Moody’s Analytics said total global debt increased by US$24 trillion (RM99 trillion) last year, its largest on record, bringing global leverage up by 34 percentage points to 366% of gross domestic product (GDP).
The hike in debt was especially evident in emerging markets as well as in Southern Europe where third and fourth waves of COVID-19 cases surged, domestic demand was lacklustre and jobs as well as incomes were significantly affected, reported Bernama.
While governments led the borrowing spree, Moody’s Analytics noted that debt by household, corporate and financial sector also increased, posing risks to the global recovery.
“Despite improved growth prospects in the US and China, elevated debt burdens across the globe heighten the risks to growth and financial stability,” it said in a note as quoted by Bernama.
Moody’s Analytics revealed that global government debt grew by a record US$12.2 trillion (RM50.3 trillion) in 2020, accounting for over 50% of the hike in total global debt.
“As a share of global GDP, government debt broke into triple digits, reaching a record 105% of global economic output,” it said.
“The pandemic-induced increase in leverage spans advanced and emerging markets alike and comes on the heels of rising government debt in most global regions in the five years prior to the pandemic.”

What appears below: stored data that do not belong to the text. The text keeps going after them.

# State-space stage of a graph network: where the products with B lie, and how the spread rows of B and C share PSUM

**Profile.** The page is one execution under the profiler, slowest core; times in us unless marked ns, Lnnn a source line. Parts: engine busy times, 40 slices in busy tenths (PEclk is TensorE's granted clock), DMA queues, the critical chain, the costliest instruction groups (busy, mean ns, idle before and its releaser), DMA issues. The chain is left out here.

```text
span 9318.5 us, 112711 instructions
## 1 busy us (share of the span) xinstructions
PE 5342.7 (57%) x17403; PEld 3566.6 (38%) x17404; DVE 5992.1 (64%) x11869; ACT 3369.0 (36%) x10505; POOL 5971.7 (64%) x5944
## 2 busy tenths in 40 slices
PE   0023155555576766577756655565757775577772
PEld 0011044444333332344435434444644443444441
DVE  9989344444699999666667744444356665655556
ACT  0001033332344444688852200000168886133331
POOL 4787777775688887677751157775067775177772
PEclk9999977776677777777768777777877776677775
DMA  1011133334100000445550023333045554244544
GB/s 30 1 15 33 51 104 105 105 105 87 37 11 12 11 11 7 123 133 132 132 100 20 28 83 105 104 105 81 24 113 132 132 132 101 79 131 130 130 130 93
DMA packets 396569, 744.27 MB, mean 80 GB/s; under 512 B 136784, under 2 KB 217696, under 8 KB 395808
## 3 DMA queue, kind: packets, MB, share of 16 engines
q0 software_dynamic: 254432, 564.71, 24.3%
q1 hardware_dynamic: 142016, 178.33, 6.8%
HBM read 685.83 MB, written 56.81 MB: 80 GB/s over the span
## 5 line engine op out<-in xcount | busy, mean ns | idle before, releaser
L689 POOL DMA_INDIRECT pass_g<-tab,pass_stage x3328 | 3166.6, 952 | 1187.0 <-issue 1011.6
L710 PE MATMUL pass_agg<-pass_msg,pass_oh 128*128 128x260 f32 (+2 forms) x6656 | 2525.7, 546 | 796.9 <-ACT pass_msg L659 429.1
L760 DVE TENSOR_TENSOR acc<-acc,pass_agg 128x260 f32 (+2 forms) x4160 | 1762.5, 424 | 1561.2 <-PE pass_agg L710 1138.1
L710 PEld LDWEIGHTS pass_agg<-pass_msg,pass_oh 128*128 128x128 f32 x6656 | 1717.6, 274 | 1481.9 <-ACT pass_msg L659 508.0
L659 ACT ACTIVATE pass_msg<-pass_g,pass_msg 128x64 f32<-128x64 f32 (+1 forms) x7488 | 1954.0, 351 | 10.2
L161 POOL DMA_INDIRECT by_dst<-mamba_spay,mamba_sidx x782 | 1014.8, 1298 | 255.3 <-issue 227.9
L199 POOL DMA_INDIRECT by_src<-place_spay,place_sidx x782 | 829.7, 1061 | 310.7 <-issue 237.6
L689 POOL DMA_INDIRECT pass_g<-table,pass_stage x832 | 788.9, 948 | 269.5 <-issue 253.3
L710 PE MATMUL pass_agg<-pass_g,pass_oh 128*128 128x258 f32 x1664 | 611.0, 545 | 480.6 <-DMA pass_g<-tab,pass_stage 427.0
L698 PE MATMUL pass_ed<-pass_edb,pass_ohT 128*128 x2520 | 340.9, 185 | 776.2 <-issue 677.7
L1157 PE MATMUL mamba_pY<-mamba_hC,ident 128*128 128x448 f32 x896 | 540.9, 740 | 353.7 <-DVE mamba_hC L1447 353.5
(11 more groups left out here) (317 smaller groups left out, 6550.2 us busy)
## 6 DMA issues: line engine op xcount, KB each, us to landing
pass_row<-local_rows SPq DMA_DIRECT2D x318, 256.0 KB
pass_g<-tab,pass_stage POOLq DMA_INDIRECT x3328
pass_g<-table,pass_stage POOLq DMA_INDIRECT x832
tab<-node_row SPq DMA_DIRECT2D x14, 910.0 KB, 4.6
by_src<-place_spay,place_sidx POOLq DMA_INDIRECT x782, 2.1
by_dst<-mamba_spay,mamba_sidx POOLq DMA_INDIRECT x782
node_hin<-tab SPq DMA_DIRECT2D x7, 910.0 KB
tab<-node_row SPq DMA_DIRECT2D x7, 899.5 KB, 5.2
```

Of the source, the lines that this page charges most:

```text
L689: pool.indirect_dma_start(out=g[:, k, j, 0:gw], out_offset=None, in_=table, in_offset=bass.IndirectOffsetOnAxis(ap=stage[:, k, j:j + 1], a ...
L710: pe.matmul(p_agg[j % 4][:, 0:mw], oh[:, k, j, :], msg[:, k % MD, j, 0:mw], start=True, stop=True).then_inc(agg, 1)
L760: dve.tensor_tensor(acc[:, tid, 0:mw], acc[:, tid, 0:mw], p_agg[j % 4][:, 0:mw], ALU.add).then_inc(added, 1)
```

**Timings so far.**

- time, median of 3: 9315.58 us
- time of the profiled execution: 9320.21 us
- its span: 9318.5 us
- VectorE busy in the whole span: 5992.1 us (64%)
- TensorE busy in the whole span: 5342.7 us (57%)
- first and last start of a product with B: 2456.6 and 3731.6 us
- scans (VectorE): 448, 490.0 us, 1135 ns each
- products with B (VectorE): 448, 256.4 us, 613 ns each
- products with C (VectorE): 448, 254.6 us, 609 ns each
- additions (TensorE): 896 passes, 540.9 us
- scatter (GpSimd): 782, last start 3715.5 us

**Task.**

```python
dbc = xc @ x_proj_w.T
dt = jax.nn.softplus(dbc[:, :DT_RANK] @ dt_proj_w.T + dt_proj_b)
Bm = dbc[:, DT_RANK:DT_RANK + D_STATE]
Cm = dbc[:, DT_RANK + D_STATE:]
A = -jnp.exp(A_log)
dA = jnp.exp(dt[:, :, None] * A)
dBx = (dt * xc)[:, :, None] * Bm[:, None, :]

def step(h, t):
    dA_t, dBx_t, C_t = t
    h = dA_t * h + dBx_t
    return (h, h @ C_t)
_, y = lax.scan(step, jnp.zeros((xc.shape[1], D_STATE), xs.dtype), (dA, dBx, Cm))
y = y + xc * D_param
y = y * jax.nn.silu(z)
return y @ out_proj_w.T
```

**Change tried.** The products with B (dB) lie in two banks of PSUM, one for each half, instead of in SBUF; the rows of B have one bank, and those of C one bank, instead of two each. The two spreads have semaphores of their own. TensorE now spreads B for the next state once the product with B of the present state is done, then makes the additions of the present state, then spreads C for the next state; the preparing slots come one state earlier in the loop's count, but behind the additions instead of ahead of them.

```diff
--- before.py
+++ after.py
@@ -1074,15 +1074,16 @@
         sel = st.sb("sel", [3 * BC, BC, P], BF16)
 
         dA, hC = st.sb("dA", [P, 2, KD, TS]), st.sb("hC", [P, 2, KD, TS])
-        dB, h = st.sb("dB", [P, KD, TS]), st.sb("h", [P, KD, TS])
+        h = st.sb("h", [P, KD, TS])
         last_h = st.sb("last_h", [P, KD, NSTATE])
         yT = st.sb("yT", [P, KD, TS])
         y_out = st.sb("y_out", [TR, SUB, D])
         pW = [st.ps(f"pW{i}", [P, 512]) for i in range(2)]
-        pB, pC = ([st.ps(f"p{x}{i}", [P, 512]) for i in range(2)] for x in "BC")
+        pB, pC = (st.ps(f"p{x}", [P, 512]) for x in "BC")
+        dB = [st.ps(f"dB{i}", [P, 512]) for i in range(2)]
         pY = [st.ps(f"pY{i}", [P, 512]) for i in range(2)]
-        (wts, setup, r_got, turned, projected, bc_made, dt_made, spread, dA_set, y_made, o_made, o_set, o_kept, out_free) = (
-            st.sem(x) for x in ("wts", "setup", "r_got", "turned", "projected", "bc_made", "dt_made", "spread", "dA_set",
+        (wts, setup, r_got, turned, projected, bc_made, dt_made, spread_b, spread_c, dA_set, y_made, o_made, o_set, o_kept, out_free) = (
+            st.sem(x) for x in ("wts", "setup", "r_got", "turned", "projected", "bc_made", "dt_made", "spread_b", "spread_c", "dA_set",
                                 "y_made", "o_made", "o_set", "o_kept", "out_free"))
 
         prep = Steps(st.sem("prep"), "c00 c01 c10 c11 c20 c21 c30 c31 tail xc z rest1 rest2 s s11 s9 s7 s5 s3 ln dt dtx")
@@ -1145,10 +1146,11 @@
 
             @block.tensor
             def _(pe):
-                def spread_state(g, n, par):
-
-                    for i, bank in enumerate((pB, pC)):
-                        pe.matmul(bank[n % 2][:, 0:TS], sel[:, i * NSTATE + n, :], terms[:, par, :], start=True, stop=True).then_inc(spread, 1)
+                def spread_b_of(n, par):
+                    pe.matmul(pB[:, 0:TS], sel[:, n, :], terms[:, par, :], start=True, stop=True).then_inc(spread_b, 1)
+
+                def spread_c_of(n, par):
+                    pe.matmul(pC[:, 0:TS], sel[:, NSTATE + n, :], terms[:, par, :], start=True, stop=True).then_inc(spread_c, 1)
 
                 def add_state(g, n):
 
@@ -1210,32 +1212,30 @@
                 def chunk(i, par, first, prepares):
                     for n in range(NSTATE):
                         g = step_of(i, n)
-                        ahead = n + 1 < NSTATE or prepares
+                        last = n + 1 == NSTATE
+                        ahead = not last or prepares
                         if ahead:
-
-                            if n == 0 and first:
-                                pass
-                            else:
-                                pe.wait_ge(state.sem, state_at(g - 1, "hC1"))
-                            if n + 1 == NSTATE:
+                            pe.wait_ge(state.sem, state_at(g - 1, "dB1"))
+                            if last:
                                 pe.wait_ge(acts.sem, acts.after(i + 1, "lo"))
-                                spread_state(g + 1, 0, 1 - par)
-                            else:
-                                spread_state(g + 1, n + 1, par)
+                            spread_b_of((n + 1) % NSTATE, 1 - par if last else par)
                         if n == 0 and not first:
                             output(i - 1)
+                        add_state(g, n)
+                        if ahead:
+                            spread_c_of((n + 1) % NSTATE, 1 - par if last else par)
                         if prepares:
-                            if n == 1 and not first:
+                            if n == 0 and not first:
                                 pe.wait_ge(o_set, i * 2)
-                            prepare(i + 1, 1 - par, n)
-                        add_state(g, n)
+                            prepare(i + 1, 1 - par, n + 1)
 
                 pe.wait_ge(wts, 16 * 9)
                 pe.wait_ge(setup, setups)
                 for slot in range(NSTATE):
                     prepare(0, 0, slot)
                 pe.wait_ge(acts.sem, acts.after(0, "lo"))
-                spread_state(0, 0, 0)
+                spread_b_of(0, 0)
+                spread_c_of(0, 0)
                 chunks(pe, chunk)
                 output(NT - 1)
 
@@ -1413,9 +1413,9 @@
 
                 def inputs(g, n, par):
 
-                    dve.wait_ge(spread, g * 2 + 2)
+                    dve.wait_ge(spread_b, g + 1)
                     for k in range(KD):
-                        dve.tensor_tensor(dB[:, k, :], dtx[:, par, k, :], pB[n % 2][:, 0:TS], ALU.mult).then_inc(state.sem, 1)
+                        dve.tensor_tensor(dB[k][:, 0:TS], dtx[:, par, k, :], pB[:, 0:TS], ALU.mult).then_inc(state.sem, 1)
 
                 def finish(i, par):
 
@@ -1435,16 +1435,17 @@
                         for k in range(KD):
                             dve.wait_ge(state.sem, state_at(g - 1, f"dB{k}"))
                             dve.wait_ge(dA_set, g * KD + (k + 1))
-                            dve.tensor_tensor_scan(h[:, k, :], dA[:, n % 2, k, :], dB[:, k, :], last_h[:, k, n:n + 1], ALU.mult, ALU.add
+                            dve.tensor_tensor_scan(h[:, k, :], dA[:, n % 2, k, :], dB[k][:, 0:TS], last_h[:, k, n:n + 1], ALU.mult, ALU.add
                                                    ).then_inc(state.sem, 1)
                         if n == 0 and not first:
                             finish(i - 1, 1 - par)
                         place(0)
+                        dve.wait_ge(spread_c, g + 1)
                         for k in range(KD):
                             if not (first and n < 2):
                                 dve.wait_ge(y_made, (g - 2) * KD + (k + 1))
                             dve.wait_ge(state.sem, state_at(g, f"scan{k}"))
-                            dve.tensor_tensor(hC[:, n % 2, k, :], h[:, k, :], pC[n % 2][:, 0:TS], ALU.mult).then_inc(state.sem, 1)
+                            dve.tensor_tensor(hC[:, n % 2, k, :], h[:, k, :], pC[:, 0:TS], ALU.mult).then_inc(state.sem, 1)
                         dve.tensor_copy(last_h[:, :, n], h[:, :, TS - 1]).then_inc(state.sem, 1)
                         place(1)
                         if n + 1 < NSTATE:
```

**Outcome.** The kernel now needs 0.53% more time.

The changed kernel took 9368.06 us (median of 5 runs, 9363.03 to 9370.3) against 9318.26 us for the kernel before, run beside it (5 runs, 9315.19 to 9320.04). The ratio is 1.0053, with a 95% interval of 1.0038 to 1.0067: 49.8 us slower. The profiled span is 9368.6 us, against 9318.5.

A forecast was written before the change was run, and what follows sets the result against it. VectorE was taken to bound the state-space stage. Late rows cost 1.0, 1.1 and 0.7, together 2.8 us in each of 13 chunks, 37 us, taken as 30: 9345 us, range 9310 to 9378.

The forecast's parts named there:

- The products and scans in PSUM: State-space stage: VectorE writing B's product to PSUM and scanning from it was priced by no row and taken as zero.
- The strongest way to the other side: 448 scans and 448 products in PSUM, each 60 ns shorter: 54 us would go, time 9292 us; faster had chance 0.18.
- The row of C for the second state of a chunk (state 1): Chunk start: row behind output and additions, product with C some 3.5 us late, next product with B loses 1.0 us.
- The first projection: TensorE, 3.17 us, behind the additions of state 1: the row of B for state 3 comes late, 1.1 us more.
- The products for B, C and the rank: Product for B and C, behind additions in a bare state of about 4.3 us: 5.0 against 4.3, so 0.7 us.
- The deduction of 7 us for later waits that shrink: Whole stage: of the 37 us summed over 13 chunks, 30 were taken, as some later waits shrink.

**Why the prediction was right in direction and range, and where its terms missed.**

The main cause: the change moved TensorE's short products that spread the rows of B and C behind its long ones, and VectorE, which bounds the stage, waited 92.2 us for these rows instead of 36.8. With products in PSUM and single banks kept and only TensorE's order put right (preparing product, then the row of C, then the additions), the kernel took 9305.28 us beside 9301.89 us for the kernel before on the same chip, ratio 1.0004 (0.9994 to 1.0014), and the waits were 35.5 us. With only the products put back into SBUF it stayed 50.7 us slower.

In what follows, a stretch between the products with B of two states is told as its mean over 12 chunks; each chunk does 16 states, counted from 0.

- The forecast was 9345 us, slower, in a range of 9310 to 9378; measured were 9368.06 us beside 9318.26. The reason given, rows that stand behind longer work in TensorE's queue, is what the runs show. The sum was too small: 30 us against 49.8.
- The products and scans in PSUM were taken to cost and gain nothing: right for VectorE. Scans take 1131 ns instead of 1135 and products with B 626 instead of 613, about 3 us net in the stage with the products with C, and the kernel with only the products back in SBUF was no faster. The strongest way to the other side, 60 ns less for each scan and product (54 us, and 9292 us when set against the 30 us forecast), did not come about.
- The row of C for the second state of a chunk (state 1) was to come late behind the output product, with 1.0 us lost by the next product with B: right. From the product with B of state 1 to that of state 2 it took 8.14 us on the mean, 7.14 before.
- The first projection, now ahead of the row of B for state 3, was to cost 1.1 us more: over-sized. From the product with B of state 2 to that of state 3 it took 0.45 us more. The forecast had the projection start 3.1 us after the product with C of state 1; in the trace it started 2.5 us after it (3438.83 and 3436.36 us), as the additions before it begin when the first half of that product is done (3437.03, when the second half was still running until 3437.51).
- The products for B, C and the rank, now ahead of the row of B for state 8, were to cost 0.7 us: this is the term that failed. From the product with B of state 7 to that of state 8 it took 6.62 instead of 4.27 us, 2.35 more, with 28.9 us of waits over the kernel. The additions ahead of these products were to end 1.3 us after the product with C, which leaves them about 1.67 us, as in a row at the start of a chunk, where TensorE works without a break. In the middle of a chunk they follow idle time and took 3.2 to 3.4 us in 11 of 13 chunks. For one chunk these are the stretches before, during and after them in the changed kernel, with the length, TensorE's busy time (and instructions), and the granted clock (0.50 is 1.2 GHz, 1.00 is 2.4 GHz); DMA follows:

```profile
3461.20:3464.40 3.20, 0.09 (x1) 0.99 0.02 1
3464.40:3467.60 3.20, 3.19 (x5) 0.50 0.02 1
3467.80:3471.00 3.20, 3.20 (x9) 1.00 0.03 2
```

The Moody’s Analytics’ measure of fiscal space based on forecasts of government’s primary balance, borrowing rate and nominal output growth indicated a broad deterioration across most countries as the pandemic resulted to increased debt levels.
“The sweeping rise in government debt amplifies these risks and is cause for concern in most countries across the globe,” said Moody’s Analytics.
However, several economies with high debt loads merit special attention, with the US and China topping the list.
It revealed that debt-saddled Japan posted a smaller hike in debt burden compared to most other countries within the Asia-Pacific region.
In 2020, global corporate debt climbed by US$5.5 trillion (RM22.7 trillion) to US$80.6 trillion (RM332.5 trillion), bringing the ratio to GDP to exceed 100% for the first time, said Moody’s Analytics.
“Though firms in Europe and Asia made some headway in reducing debt burdens in the five years prior to the pandemic, debt burdens rose in 2020 across global regions, the consequence of increased borrowing in North America, Europe and Asia, and sharp decline in output in Latin America, the Middle East, and Africa,” it said.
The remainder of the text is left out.